Chroniques

par samuel moreau

John Jenkins
pièces avec viole

1 CD Astrée / Naïve (2004)
E 8895
John Jenkins | pièces avec viole

Très actif dans la vie artistique londonienne du XVIIe siècle, John Jenkins (1592-1678) est un compositeur, un virtuose et un pédagogue dont on mesure souvent mal l'importance. À l'instar de compatriotes plus réputés pour leurs innovations, tels William Lawes ou Matthew Locke, il fit cependant évoluer la polyphonie quasi vocale de son époque – héritage de William Byrd, de Thomas Tomkins – vers un chemin purement instrumental, influençant par là même le futur Henry Purcell.

Né à Maidstone dans le Kent, le mystère demeure sur la formation musicale de ce fils de menuisier ; outre qu'il n'a pas été recruté par une maîtrise de cathédrale, ses professeurs nous sont inconnus. Il est probable, comme cela se pratiquait à l'époque, qu'il ait été formé par le maître en résidence dans une famille noble des alentours. Il devint en tout cas un virtuose de la basse de viole et du luth, passant d'une famille de l'East Anglia à une autre, sans être officiellement rattachée à une seule.

Parmi les huit cents œuvres instrumentales qui sont attribuées à Jenkins, plus d'une centaine concernent les fantaisies pour viole. Si cet instrument eût d'autres défenseurs – Richard Deering, Thomas Lupo ou Christopher Gibbons –, peu d'entre eux possède la souplesse mélodique, le lyrisme et l'originalité de sa musique. On peut trouver sur cet enregistrement plusieurs de ces fantazia, principalement pour six interprètes. La troisième et la huitième démontrent l'aisance du compositeur avec les harmonies sonores et les changements subtils de texture, la cinquième fait une référence explicite au Lachrimae de John Dowland. In Nomine 1 dissimule également une citation, celle du cantus de la Messe Gloria Tibi Trinitas de John Taverner.

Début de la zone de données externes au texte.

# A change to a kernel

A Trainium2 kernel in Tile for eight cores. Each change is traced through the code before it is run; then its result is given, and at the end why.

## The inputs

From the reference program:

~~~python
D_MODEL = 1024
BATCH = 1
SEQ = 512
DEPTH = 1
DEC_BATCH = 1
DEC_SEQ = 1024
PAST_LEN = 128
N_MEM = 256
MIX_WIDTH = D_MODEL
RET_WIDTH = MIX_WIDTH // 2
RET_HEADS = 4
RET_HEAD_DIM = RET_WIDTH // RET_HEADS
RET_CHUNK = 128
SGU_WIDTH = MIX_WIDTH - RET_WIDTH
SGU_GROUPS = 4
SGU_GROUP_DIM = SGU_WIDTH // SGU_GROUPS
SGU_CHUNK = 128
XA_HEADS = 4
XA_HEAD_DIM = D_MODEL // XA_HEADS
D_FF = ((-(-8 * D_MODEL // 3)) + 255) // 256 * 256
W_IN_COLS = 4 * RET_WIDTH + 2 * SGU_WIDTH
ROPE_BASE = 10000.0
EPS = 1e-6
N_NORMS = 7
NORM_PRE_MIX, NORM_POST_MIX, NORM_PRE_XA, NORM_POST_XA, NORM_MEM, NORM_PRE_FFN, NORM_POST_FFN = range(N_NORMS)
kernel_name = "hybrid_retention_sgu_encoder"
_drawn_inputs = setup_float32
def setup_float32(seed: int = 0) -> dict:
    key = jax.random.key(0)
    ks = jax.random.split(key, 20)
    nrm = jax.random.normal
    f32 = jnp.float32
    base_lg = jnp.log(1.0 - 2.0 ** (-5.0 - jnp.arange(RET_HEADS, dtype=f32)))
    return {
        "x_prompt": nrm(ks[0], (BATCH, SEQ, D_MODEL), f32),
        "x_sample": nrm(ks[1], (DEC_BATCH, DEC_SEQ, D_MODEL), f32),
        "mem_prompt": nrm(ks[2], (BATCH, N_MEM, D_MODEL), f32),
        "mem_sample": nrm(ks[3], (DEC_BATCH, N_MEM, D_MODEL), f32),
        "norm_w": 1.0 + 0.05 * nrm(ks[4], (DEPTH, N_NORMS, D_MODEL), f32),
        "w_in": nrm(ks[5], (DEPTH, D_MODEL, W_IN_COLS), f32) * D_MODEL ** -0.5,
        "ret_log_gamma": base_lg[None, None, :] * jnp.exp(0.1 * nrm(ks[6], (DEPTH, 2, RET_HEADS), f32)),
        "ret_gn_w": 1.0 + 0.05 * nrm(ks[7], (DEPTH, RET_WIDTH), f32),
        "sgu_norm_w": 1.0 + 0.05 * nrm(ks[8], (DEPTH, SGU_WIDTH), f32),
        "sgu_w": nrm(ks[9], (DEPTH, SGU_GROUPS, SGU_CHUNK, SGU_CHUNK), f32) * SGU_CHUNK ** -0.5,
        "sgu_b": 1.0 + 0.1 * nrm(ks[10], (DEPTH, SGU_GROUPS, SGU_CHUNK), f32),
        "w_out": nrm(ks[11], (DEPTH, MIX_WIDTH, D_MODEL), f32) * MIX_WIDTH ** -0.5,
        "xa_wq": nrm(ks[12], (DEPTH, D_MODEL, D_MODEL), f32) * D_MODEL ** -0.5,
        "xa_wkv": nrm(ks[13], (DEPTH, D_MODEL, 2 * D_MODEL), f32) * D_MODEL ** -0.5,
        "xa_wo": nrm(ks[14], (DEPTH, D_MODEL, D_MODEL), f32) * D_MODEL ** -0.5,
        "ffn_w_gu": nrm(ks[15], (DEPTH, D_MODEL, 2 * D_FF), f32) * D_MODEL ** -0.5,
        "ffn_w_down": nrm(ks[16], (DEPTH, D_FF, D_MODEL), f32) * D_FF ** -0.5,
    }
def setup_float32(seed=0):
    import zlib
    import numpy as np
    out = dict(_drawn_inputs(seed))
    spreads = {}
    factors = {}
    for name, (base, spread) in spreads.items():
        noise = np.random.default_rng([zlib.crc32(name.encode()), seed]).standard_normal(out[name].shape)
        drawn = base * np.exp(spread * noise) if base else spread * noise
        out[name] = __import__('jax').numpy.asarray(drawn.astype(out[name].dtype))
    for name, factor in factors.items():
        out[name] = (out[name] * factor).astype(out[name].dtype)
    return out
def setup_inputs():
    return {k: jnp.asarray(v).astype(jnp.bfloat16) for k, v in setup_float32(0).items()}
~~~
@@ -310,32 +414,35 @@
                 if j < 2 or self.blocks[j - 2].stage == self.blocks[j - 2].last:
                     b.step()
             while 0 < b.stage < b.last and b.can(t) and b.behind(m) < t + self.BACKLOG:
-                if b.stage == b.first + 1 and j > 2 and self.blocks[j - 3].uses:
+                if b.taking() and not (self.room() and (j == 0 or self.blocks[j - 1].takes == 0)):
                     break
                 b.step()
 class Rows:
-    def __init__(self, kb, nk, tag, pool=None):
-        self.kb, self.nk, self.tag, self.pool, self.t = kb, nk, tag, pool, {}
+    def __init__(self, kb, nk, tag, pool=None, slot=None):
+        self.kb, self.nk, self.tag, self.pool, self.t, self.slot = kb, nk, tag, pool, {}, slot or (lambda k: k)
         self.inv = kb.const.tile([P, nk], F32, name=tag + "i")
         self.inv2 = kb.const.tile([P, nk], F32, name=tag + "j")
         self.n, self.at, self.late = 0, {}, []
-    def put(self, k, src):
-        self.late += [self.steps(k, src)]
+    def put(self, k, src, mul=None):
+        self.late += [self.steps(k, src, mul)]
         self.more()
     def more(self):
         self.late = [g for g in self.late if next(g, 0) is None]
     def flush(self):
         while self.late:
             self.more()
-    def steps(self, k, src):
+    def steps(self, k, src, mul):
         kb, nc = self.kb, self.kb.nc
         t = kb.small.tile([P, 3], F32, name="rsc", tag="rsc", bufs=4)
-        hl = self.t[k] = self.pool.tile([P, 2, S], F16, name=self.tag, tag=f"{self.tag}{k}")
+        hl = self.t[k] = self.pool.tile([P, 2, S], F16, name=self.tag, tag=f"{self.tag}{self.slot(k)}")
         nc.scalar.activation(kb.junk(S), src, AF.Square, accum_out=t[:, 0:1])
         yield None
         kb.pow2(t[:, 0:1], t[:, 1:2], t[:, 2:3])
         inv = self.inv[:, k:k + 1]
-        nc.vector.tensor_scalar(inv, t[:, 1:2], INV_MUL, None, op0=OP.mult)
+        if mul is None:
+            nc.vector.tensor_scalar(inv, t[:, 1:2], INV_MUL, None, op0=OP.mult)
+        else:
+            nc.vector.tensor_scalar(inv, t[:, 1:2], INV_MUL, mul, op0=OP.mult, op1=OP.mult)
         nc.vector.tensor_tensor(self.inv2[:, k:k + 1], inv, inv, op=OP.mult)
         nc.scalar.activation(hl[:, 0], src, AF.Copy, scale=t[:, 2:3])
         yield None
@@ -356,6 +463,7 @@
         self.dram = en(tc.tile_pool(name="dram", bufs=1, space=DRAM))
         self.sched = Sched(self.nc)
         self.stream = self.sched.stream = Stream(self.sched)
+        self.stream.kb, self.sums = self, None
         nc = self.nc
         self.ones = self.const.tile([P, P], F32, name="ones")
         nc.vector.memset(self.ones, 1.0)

D'autres pièces – la série de divisions en la majeur pour deux basses de viole – reflètent sa maîtrise de la division, c'est-à-dire l'art de composer, d'improviser des variations à partir d'une basse continue donnée. Citons enfin des morceaux plus légers et dansants : la Galliard en ré majeur, ou la Suite 3 pour deux violons, 2 violons et continuo, caractéristiques de ce qu'on nommait sonate à l'anglaise. La maîtrise des membres de l'Ensemble Jérôme Hantaï permet de d'apprécier cette musique élégante et nostalgique, sérieuse sans être vraiment recueillie.